:: THE PROBLEM ::
Exact reproduction required: the lines below from the line with "The kernel is" to the line with "The main cause", both ends included, and no others.

··· SUPPLIED RECORDS ···

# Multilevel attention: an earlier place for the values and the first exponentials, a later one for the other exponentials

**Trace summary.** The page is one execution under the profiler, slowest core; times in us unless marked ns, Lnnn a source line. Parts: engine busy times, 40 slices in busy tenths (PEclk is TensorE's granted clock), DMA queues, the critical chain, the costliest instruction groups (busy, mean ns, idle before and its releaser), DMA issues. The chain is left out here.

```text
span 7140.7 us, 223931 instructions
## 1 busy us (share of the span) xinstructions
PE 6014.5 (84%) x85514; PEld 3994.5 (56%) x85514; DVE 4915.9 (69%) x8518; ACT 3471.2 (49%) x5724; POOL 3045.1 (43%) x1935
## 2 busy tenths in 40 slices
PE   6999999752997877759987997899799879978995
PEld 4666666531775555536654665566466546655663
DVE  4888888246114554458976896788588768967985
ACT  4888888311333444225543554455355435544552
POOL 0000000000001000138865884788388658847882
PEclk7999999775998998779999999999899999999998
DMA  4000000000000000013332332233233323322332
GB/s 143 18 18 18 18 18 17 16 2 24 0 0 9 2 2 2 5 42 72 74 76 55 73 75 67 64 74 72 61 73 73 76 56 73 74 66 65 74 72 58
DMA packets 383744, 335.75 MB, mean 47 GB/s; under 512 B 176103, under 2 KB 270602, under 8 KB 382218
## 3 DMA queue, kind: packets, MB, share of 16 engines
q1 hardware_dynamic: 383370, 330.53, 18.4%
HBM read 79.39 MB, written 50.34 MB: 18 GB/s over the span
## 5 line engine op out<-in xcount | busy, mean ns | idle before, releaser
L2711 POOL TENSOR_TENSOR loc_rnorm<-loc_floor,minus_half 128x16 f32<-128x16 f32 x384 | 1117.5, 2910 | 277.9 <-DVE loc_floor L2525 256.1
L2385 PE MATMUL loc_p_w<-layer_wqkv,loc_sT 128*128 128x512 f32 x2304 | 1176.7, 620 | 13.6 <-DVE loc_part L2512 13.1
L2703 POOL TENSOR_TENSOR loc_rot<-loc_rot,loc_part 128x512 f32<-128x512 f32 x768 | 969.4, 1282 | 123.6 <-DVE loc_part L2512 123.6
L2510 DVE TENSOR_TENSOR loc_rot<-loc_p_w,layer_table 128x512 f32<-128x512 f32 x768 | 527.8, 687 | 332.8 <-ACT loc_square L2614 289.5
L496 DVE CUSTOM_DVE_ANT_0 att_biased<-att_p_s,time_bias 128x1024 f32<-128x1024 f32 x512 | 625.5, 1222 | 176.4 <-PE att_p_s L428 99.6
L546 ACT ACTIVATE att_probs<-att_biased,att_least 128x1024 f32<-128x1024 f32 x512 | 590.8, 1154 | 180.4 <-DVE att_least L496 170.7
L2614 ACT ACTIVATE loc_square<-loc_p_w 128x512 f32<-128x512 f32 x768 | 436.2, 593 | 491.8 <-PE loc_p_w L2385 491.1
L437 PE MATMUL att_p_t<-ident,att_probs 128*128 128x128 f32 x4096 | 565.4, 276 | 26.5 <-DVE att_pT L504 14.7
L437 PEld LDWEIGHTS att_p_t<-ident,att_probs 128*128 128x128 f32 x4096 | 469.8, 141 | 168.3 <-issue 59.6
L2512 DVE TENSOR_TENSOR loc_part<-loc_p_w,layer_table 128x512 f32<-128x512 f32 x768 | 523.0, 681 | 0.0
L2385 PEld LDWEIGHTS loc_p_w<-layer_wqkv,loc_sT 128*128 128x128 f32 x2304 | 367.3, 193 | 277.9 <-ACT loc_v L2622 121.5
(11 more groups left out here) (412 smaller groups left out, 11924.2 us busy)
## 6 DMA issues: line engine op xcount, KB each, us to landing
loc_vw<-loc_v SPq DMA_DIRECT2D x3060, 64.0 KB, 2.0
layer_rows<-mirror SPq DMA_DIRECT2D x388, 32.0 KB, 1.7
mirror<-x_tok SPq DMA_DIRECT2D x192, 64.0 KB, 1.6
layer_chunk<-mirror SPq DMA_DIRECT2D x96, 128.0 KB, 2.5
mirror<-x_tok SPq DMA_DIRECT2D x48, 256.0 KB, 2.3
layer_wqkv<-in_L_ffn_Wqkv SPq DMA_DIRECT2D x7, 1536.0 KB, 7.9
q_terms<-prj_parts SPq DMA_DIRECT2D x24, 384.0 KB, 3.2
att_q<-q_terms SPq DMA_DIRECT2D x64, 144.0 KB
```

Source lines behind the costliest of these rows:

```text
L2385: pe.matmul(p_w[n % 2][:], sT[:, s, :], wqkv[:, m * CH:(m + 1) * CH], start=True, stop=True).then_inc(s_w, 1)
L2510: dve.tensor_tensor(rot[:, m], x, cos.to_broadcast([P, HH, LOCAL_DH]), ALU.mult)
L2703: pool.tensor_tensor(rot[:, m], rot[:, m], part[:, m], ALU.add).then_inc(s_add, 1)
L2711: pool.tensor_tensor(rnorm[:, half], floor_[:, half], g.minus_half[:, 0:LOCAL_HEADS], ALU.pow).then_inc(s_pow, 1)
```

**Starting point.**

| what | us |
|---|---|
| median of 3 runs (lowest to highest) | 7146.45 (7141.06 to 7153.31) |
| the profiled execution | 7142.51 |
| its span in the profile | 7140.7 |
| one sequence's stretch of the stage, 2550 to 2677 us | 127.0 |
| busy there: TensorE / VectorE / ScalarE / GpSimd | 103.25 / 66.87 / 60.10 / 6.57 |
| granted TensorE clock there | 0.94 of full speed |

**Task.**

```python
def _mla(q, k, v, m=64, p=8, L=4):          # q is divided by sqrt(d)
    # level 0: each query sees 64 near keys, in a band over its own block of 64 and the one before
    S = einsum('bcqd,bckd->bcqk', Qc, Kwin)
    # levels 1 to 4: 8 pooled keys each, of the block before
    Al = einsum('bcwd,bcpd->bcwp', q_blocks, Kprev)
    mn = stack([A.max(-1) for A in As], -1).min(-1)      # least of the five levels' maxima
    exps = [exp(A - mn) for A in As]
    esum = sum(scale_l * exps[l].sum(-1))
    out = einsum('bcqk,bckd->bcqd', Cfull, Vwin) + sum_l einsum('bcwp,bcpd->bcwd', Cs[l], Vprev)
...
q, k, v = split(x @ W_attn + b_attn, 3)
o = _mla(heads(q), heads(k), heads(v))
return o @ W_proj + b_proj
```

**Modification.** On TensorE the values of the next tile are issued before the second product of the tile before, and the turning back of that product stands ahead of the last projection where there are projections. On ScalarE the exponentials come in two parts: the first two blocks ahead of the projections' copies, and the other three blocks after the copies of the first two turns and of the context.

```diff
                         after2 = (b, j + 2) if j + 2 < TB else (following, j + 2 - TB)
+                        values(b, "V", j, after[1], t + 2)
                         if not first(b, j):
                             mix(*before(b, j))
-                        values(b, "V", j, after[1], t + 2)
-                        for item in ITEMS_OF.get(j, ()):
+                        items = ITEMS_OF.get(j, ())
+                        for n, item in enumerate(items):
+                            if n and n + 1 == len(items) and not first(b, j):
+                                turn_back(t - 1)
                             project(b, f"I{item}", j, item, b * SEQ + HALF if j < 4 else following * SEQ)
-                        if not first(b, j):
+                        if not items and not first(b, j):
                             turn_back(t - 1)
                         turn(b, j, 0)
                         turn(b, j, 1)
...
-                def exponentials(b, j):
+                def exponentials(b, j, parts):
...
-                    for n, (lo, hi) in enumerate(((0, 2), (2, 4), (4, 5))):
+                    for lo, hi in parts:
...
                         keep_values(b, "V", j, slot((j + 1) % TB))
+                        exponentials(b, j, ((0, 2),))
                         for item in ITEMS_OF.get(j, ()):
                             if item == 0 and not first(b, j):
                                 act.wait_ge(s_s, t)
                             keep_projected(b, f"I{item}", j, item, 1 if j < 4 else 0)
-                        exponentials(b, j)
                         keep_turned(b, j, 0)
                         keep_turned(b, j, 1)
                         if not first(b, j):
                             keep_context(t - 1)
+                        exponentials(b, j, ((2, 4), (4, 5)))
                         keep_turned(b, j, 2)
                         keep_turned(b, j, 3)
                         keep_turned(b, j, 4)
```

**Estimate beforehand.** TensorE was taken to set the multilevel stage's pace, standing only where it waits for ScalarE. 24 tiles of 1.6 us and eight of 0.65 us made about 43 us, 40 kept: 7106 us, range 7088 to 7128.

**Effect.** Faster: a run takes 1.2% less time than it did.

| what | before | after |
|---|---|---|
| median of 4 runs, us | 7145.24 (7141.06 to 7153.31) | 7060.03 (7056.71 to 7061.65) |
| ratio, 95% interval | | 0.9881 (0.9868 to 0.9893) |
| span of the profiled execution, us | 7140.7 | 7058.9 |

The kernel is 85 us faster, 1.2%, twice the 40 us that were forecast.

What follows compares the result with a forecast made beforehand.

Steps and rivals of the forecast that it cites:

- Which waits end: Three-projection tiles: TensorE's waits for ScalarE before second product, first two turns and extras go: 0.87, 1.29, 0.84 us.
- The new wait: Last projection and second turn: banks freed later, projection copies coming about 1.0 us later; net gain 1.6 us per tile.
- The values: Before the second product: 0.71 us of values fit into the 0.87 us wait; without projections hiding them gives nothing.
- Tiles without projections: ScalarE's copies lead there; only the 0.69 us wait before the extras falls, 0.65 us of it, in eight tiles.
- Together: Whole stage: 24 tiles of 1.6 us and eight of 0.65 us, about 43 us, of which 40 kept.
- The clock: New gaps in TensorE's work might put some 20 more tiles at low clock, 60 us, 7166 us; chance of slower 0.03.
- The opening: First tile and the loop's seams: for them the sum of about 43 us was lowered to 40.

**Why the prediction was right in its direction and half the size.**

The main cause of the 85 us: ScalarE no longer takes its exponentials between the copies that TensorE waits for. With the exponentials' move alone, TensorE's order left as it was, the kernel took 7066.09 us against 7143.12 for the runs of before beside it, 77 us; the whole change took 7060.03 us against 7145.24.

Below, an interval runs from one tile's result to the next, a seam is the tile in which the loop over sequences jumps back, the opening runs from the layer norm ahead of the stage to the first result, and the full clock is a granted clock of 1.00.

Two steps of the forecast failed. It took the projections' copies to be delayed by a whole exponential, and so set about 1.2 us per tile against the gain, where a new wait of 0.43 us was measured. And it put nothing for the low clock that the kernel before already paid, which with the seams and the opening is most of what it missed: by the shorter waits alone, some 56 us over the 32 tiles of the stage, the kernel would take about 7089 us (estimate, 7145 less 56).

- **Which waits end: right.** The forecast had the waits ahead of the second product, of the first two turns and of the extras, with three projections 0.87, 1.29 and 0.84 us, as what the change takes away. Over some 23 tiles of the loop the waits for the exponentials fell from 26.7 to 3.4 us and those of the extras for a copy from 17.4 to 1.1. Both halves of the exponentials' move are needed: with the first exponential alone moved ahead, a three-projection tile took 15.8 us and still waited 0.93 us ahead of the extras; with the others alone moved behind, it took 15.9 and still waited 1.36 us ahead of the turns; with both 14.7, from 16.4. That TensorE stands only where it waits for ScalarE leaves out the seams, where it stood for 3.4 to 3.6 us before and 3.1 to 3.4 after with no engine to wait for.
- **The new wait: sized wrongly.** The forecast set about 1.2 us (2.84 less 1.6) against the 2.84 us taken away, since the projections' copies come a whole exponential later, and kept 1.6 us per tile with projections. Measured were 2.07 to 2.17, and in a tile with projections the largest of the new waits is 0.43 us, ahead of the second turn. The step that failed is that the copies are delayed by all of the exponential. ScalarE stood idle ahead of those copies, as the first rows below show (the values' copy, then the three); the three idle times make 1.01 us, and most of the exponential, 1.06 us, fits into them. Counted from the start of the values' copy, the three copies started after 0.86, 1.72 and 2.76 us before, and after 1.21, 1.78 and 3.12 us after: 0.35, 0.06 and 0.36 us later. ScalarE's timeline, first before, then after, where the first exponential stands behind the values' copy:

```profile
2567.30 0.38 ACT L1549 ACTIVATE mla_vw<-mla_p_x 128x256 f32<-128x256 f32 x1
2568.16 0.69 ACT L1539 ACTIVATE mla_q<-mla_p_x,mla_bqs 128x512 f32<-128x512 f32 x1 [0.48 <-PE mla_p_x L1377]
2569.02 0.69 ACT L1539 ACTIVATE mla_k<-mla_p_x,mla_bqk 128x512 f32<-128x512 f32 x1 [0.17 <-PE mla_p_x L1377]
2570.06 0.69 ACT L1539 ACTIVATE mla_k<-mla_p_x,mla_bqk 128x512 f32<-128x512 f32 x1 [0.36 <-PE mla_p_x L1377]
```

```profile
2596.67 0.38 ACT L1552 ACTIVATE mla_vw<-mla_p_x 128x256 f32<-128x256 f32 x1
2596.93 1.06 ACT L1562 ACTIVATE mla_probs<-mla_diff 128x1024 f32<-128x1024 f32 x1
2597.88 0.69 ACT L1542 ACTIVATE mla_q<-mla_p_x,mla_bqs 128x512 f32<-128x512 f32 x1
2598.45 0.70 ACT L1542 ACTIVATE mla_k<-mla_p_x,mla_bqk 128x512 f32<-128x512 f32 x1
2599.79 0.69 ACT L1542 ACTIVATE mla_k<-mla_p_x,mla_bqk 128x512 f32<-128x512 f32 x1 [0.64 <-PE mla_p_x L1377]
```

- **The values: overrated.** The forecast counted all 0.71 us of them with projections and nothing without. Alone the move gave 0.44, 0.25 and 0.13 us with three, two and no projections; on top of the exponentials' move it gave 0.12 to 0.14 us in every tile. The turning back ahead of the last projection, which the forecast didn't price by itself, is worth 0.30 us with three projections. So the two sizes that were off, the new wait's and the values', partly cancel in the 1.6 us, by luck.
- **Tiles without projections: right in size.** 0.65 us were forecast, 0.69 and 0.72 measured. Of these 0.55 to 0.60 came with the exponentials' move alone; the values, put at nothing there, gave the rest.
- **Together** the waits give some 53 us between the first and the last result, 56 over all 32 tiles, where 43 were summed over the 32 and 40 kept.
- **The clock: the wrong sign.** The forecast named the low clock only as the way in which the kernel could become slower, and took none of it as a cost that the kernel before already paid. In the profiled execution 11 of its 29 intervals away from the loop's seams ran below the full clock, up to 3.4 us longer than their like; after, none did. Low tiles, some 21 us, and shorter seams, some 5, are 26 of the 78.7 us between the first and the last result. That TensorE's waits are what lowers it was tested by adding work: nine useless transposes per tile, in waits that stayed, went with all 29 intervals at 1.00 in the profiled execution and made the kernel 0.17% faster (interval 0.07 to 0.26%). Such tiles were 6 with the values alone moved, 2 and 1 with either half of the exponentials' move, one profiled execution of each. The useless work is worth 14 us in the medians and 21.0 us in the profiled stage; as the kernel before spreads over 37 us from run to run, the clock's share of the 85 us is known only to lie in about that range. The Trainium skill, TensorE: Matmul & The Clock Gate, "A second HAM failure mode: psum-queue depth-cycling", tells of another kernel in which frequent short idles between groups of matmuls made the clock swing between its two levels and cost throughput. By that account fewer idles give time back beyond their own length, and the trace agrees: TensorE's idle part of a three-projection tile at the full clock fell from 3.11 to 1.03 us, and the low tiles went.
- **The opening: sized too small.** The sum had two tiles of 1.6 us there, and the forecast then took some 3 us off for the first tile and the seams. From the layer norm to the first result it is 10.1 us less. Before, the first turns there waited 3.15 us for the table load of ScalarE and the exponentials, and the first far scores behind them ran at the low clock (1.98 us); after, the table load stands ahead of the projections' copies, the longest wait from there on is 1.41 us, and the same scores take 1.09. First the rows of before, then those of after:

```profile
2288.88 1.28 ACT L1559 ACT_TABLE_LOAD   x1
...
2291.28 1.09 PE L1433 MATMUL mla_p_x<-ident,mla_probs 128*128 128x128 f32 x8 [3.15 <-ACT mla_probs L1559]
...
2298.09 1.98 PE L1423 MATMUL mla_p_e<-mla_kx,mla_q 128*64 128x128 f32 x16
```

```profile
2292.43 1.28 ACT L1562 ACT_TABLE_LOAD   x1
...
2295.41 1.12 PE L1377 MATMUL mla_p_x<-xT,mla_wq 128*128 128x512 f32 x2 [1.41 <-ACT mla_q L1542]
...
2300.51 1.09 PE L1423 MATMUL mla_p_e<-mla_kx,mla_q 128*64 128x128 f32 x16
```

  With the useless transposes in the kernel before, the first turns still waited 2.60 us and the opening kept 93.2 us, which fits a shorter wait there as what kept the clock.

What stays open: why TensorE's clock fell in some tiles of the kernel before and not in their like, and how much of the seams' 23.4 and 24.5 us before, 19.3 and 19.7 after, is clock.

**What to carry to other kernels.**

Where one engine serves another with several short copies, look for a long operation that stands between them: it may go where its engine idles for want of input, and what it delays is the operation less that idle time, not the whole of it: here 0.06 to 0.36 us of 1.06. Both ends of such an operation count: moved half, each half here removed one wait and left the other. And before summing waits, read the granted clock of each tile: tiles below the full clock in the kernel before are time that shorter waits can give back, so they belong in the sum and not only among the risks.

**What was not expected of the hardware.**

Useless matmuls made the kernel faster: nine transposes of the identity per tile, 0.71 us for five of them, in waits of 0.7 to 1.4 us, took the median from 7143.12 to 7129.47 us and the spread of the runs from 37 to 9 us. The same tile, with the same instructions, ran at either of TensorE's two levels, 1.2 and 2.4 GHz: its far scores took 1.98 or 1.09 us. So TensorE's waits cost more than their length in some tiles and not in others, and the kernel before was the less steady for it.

···

:: TASK ANSWER ::
The kernel is 85 us faster, 1.2%, twice the 40 us that were forecast.

What follows compares the result with a forecast made beforehand.

Steps and rivals of the forecast that it cites:

- Which waits end: Three-projection tiles: TensorE's waits for ScalarE before second product, first two turns and extras go: 0.87, 1.29, 0.84 us.
- The new wait: Last projection and second turn: banks freed later, projection copies coming about 1.0 us later; net gain 1.6 us per tile.
- The values: Before the second product: 0.71 us of values fit into the 0.87 us wait; without projections hiding them gives nothing.
- Tiles without projections: ScalarE's copies lead there; only the 0.69 us wait before the extras falls, 0.65 us of it, in eight tiles.
- Together: Whole stage: 24 tiles of 1.6 us and eight of 0.65 us, about 43 us, of which 40 kept.
- The clock: New gaps in TensorE's work might put some 20 more tiles at low clock, 60 us, 7166 us; chance of slower 0.03.
- The opening: First tile and the loop's seams: for them the sum of about 43 us was lowered to 40.

**Why the prediction was right in its direction and half the size.**

The main cause of the 85 us: ScalarE no longer takes its exponentials between the copies that TensorE waits for. With the exponentials' move alone, TensorE's order left as it was, the kernel took 7066.09 us against 7143.12 for the runs of before beside it, 77 us; the whole change took 7060.03 us against 7145.24.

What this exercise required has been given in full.